November 07, 2005

MacInnis, Francis, Messier, Larionov and Stevens. Pick 4.: Who will be the odd man out in the 2007 Hockey Hall of Fame inductions? The idea of increasing the class of 2007 beyond the bylaw-mandated limit of four has been nixed.

posted by gspm to hockey at 02:09 PM - 33 comments

Career numbers for each playa: - Al MacInnis: He's in. - Ron Francis: He's in. - Mark Messier: He's in. - Scott Stevens: He's probably in over Igor Larionov. - Igor Larionov: Just based on the the numbers, he's got to be the odd man out for this particular year's class. In fact, are Larionov's numbers good enough to get him into the HHoF in any year?

posted by NoMich at 02:35 PM on November 07

Larionov has got to go in on his legacy to the game. He spent many of his best years in the Russian leagues, before things opened up here. He (along with Alexander Mogilny) was instrumental in opening up the NHL to Russian talent, and he's been one of the most effective ambassadors the game has ever seen. All that and he was a sick player internationally and, at the tail end of his career, in the NHL. It would be a diplomatic mistake to not include Larionov. It's not the NHL Hall of Fame. Messier & Larionov are the two non-negotiables on that list. I think Stevens is the odd man out, if only because of his dirty reputation in some circles. He'll go in cleanly the next year, along with Pavel Bure & Brett Hull. You could make a case for MacInnis, but he was the best defenseman in the game for the better part of a decade. They're all worthy, though. Someone's going to lose out undeservingly. In fact, there might be a logjam the next year too.

posted by chicobangs at 02:42 PM on November 07

I'm never any good at these HoF discussions, so I'll just say Stevens should miss out, if I had to choose. His PPG is the lowest of the bunch.

posted by garfield at 02:56 PM on November 07

Gotta agree with chico It's the hockey hall of fame not the NHL. Larionov had a great international career. He was also one of the early Ruskies to defect and thats gotta count for something. Stevens benefitted from the clutch and grab era (only Ken Danekyo benifitted more) I don't think of him as dirty I just think of him as vastly over rated (should that be hyphenated) Niedermayer was the lynchpin in that D and people are finally starting to realize. PS I am very, very bias as a Flyers fan anyone remember the 2000 Stanley Cup playoffs?
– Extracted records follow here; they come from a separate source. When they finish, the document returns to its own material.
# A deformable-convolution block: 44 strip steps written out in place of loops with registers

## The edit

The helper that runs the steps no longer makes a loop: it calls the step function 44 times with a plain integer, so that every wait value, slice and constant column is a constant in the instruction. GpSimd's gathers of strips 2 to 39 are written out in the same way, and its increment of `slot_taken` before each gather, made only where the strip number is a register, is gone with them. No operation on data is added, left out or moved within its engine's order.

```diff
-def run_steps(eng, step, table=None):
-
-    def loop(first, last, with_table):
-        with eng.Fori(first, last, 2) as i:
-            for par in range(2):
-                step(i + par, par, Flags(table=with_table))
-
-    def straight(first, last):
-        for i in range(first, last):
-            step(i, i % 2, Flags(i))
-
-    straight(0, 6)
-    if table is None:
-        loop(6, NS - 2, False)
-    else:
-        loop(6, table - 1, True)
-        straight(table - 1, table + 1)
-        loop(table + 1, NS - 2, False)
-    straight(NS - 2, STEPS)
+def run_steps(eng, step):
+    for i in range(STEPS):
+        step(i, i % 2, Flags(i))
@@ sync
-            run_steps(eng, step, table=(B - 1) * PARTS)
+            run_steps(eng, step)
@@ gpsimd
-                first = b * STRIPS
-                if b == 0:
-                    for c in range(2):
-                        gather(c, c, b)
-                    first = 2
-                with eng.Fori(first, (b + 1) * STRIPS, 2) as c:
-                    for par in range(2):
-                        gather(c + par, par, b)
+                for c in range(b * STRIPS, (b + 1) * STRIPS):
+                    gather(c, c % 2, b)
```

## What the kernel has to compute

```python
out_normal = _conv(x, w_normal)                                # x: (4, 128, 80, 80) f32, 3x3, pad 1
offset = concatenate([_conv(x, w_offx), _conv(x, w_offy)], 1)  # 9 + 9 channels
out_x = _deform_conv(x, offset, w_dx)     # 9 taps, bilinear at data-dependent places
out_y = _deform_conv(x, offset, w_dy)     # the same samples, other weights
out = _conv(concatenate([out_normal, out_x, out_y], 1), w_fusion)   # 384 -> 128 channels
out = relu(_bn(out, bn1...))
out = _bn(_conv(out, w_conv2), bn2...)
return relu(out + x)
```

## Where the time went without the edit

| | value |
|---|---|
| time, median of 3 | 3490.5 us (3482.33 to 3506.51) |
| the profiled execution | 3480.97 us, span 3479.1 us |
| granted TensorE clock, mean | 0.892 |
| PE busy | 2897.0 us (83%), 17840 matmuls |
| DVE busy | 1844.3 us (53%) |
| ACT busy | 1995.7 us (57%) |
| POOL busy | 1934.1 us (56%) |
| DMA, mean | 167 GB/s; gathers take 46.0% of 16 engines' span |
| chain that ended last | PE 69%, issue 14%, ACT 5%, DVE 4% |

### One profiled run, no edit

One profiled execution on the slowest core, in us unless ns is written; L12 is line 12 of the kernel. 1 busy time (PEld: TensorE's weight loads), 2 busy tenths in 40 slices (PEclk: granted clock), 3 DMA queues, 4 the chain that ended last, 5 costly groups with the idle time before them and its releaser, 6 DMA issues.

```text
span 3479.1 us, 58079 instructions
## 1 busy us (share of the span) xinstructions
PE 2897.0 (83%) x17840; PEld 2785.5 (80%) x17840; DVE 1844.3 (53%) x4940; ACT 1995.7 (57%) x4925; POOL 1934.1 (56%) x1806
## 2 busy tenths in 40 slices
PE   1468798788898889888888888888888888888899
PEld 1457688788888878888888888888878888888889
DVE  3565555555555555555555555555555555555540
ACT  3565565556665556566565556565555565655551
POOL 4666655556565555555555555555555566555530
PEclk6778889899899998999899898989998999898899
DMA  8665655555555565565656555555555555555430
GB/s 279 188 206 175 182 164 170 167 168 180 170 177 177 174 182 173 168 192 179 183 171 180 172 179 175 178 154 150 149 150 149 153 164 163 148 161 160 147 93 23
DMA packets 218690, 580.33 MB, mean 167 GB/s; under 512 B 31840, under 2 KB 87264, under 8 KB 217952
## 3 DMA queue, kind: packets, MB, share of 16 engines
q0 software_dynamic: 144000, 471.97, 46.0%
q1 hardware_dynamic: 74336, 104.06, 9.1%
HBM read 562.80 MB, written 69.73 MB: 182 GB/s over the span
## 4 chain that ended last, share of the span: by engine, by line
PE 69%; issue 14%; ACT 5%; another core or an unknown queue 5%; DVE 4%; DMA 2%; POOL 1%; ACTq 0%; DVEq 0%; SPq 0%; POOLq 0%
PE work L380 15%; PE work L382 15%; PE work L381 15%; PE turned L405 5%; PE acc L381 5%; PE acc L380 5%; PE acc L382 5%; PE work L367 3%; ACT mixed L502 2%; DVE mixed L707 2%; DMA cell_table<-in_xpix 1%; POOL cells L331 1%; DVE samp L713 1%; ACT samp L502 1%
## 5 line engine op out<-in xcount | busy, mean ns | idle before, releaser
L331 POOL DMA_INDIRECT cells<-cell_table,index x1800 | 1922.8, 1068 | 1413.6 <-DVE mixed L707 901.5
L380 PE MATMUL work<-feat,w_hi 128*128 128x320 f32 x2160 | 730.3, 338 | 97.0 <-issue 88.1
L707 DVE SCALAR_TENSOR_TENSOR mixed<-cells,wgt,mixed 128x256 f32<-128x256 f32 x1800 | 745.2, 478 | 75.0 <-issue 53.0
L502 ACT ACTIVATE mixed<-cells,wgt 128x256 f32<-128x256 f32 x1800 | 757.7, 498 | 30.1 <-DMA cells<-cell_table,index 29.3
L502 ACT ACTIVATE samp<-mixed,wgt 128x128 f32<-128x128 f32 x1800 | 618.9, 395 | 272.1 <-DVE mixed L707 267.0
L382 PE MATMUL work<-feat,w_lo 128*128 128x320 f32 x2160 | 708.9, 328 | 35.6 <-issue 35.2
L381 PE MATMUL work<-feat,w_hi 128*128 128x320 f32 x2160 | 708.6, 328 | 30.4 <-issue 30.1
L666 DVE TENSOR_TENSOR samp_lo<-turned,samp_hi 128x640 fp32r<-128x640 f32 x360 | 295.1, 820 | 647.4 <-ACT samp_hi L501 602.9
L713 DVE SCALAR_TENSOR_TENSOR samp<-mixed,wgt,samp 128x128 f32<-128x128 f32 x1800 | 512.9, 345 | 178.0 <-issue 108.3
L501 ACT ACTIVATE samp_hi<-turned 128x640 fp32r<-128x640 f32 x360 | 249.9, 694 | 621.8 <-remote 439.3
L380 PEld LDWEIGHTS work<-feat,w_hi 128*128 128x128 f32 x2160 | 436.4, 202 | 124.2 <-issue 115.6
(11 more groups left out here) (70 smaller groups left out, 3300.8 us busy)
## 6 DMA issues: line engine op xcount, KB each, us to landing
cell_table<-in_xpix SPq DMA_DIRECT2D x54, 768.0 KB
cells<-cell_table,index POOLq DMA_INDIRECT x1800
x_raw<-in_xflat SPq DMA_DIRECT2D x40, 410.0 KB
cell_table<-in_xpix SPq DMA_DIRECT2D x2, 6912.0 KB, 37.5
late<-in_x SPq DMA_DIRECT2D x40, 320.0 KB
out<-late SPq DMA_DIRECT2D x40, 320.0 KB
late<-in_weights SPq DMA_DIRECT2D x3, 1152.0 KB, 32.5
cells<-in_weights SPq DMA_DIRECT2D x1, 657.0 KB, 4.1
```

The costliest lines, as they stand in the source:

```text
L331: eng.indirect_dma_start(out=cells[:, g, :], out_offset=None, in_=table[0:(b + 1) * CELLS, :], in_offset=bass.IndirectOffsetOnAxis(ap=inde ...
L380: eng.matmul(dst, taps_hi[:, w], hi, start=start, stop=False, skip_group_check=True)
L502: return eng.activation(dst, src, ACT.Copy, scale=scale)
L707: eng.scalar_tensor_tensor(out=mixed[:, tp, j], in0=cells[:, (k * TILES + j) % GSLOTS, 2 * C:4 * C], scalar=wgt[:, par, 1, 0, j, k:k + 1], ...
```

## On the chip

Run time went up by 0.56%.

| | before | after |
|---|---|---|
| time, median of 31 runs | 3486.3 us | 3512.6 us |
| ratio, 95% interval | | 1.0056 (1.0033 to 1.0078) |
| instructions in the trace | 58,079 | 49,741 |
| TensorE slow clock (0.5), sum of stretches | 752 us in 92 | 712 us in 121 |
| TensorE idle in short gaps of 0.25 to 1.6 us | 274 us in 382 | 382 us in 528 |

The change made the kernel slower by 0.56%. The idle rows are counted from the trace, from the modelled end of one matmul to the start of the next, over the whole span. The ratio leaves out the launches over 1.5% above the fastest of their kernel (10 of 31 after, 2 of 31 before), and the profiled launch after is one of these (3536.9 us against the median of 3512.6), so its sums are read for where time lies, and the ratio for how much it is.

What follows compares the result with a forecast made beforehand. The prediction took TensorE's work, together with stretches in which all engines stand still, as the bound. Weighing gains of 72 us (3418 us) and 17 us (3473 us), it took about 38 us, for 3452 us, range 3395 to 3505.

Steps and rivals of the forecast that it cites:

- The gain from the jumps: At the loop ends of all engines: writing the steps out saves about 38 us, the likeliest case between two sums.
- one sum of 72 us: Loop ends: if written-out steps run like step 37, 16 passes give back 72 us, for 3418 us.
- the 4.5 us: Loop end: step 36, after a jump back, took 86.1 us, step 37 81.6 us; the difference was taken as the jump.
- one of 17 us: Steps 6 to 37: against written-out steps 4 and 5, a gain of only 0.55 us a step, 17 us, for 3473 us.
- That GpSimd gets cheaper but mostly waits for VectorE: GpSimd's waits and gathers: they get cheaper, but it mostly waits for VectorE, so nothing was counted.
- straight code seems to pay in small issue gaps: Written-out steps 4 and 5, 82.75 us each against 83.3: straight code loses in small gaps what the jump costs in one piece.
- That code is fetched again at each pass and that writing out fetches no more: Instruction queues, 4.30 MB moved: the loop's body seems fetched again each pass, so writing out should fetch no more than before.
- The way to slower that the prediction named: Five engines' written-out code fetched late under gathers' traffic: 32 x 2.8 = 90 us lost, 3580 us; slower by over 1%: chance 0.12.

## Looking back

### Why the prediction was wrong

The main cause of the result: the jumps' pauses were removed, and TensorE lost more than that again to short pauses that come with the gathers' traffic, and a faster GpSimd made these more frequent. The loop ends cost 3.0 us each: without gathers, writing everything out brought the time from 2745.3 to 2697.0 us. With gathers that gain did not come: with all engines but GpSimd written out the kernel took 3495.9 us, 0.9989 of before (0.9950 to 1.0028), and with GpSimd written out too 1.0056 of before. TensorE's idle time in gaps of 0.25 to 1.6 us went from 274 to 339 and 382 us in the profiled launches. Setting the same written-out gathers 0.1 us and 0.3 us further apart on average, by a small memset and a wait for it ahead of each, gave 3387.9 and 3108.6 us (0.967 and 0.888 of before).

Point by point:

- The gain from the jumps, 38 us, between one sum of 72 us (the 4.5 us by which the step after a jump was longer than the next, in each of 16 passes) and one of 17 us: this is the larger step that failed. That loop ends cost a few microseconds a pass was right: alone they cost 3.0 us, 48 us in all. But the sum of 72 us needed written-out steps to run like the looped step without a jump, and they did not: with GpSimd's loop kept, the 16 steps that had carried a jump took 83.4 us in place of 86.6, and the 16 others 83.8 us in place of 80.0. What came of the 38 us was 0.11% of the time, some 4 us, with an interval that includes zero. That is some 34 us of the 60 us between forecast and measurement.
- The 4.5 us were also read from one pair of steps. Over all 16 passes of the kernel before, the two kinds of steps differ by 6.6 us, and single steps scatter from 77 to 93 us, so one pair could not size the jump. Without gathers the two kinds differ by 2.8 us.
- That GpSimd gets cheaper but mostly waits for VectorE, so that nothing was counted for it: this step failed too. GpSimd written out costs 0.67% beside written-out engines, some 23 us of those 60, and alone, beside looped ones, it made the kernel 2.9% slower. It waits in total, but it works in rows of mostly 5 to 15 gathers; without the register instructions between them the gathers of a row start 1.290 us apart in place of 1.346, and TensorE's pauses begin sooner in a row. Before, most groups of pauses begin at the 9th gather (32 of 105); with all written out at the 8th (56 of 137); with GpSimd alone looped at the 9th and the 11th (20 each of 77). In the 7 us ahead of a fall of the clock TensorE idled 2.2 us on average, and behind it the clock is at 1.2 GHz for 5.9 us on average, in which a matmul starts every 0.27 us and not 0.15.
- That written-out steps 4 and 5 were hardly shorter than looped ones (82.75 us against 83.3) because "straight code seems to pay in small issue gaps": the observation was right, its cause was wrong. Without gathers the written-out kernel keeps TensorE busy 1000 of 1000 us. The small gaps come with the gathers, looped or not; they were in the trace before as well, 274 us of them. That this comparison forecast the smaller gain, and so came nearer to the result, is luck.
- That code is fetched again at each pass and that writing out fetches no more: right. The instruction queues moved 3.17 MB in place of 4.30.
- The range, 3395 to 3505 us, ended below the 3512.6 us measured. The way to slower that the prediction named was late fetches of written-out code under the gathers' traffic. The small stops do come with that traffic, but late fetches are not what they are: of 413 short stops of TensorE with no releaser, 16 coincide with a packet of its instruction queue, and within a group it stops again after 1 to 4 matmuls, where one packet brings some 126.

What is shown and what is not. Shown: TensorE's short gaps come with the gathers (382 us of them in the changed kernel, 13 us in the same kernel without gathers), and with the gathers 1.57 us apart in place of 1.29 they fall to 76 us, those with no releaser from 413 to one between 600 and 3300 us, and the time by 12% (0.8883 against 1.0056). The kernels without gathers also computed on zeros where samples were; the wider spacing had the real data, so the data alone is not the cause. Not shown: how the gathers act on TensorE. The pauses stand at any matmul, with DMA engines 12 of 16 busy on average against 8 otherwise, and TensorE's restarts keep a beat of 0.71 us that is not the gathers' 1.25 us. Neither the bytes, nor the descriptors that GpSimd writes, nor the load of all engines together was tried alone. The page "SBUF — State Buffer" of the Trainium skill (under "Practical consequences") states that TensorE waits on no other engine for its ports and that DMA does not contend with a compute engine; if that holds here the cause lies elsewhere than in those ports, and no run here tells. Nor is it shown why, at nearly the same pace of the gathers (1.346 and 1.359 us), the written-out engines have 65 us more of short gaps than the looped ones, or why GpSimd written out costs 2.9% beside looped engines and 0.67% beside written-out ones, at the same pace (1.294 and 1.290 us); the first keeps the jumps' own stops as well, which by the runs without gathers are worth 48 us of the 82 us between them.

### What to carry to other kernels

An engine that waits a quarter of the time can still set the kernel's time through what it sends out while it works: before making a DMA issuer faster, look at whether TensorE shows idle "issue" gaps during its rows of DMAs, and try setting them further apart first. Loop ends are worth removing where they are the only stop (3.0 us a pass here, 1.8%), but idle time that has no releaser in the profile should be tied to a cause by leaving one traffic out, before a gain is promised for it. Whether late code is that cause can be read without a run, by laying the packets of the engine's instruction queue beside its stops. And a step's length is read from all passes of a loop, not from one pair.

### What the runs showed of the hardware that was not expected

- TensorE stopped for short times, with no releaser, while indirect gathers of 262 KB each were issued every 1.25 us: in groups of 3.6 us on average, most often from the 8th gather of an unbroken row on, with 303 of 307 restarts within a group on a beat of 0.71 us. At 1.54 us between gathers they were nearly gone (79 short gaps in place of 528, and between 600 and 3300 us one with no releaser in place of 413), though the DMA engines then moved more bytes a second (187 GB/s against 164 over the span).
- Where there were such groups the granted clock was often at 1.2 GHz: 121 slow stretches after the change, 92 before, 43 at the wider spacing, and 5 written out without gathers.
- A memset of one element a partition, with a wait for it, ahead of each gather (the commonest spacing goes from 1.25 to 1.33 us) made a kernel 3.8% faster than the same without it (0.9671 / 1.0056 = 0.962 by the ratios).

posted by HATER 187 at 03:05 PM on November 07

Stevens played a long career, captained his team to three Cups, and is one of the nastiest hardmen the game has ever seen. Peter King, the chief football writer at Sports Illustrated, a couple years ago called him the least appreciated and most under-valued superstar in all of American team sports. Maybe he'll be the odd man out here, but he will make the Hall shortly enough. The comment that his PPG is the lowest of the bunch is meaningless, he is a blue-line defenseman, not a forward. Personally, having seen MacInnis and Stevens play Junior A hockey together, I'd love to see them get inducted together.

posted by the red terror at 03:34 PM on November 07

It would be a diplomatic mistake to not include Larionov. It's not the NHL Hall of Fame. It's the hockey hall of fame not the NHL. Aha! I see it all so clearly now. Thanks for that very important clarification guys.

posted by NoMich at 03:34 PM on November 07

all the bluster for Larionov blazing a trail into the NHL - how about some love for Sergei Priakin! /Flames fan

posted by gspm at 03:35 PM on November 07

The other thing I see happening is that there's going to be a wave of Europeans getting inducted, especially for the next decade or so. There are a few worthy players who never got to play in the NHL for various reasons (like Valery Kharlamov, who goes in this year; Alexander Yakushev & Boris Mikhailov are two others off the top of my head) that deserve to be in. And that first wave of Russians may not all be automatic ins, but they'll get a little extra consideration for their contributions. I think Mogilny, for example, is a borderline Hall candidate who goes in because of his first-wave status. Priakin, unfortunately, may not have done enough.

posted by chicobangs at 03:51 PM on November 07

He was also one of the early Ruskies to defect and thats gotta count for something. Actually, the premier Soviet line (Fetisov, Kasatonov, Larionov, Makarov and Fatsov (or whatever that other guy's name was...he was so damn overweight!..KRUTOV!)) didn't defect. They were allowed by the slowly crumbling USSR to leave and join the NHL in the 1989-90 season. Priakin was the first one, allowed to join late in the previous season. However, younger stars like Bure and Mogilny still had to "defect" to have a chance in the NHL. If you get a chance, check out the 1988-89 CSKA Moscow team. I count 5 HOF players (Makarov, Larionov, Fetisov, Mogilny, Bure) and a slew of great NHL players (like Kamensky, Federov, Malakhov, Kovalenko, Zubov). If I have to choose which player of the 5 listed doesn't make the HOF in the first try, it's Stevens. As much as he may deserve to be there, he's the weakest of the picks.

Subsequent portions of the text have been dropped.